* [WHAT THE TASK ASKS]: Scan the records below for the string "kind" and return every line where it appears.
-------- DATA FOR THE TASK --------
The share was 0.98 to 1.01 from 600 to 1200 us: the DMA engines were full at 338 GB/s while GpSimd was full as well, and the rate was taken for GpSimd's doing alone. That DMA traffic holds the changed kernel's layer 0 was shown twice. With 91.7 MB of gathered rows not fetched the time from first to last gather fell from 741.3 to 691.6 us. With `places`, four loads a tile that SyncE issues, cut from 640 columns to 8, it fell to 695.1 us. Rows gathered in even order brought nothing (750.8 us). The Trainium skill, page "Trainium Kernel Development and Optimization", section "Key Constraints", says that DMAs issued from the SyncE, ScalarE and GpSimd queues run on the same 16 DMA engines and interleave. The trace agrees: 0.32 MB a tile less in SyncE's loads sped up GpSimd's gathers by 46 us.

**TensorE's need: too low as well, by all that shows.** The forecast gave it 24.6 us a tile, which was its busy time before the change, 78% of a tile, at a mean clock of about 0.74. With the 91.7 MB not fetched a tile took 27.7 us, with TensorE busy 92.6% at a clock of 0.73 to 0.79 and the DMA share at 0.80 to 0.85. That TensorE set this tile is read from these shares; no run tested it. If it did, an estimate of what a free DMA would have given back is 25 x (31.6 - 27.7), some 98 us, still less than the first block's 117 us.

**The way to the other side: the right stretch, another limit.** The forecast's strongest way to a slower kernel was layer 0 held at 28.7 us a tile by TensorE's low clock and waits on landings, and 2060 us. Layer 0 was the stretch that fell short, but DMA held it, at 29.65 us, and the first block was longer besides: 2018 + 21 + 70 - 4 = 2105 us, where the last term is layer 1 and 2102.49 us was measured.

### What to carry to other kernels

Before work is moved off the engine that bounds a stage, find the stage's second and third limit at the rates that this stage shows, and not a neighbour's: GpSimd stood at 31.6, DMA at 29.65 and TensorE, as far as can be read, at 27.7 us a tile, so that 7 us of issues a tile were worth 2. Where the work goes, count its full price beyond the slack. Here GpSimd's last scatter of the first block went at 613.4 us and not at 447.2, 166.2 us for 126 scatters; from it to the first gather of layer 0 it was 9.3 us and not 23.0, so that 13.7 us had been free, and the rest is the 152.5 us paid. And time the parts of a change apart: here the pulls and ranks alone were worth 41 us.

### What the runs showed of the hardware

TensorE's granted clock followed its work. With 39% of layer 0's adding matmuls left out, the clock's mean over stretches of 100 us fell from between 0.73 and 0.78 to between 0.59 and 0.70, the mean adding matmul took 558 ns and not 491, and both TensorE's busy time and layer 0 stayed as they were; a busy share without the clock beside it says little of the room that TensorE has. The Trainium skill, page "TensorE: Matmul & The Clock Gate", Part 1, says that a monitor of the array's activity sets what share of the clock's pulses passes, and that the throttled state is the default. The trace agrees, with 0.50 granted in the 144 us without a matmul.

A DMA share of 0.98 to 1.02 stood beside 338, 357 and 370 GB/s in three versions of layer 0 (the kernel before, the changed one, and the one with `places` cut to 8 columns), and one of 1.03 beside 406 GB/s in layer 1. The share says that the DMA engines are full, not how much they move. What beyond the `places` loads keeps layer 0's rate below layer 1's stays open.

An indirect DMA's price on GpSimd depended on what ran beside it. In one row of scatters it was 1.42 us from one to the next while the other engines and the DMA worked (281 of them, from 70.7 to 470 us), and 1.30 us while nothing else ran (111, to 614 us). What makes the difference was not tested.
--------
-------- DATA FOR THE TASK --------
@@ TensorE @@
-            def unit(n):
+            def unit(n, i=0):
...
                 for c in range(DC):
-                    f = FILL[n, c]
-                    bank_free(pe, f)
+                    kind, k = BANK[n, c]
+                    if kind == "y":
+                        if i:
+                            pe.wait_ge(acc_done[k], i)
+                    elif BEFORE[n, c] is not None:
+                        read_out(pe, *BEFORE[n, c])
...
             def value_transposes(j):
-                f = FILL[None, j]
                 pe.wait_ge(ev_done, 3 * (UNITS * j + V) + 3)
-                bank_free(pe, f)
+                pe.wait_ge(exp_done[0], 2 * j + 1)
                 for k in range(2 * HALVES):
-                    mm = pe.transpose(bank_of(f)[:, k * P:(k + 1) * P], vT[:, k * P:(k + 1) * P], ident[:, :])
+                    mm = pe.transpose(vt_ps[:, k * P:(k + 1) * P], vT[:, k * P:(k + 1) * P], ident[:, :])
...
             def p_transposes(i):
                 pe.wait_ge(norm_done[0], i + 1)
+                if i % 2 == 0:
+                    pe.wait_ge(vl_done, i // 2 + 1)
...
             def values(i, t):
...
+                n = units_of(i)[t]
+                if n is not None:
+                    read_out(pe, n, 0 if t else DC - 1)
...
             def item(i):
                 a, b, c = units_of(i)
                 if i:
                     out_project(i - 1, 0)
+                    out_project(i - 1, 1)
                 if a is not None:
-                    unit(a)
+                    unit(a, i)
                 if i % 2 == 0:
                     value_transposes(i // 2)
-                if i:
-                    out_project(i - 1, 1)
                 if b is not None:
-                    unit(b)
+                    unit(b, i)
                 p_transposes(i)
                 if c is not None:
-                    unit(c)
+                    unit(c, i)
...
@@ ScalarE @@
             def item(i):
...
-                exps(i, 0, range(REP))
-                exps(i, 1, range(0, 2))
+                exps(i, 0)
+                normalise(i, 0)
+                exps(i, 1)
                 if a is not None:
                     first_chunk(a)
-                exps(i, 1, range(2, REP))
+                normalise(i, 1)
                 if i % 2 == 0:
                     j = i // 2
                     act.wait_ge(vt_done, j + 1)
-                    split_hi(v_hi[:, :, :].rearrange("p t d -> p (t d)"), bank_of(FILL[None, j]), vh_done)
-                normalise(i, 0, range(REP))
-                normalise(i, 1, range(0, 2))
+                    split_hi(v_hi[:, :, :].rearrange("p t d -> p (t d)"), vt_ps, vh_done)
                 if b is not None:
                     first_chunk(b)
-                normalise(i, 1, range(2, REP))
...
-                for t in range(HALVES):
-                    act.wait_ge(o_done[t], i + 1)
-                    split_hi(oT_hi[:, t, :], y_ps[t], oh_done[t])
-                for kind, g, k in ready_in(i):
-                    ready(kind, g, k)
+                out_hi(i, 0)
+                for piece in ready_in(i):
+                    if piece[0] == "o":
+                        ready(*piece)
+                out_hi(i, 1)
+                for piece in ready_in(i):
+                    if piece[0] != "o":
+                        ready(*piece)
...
--------
* [EXERCISE RESPONSE]:
+                    kind, k = BANK[n, c]
+                    if kind == "y":
-                for kind, g, k in ready_in(i):
-                    ready(kind, g, k)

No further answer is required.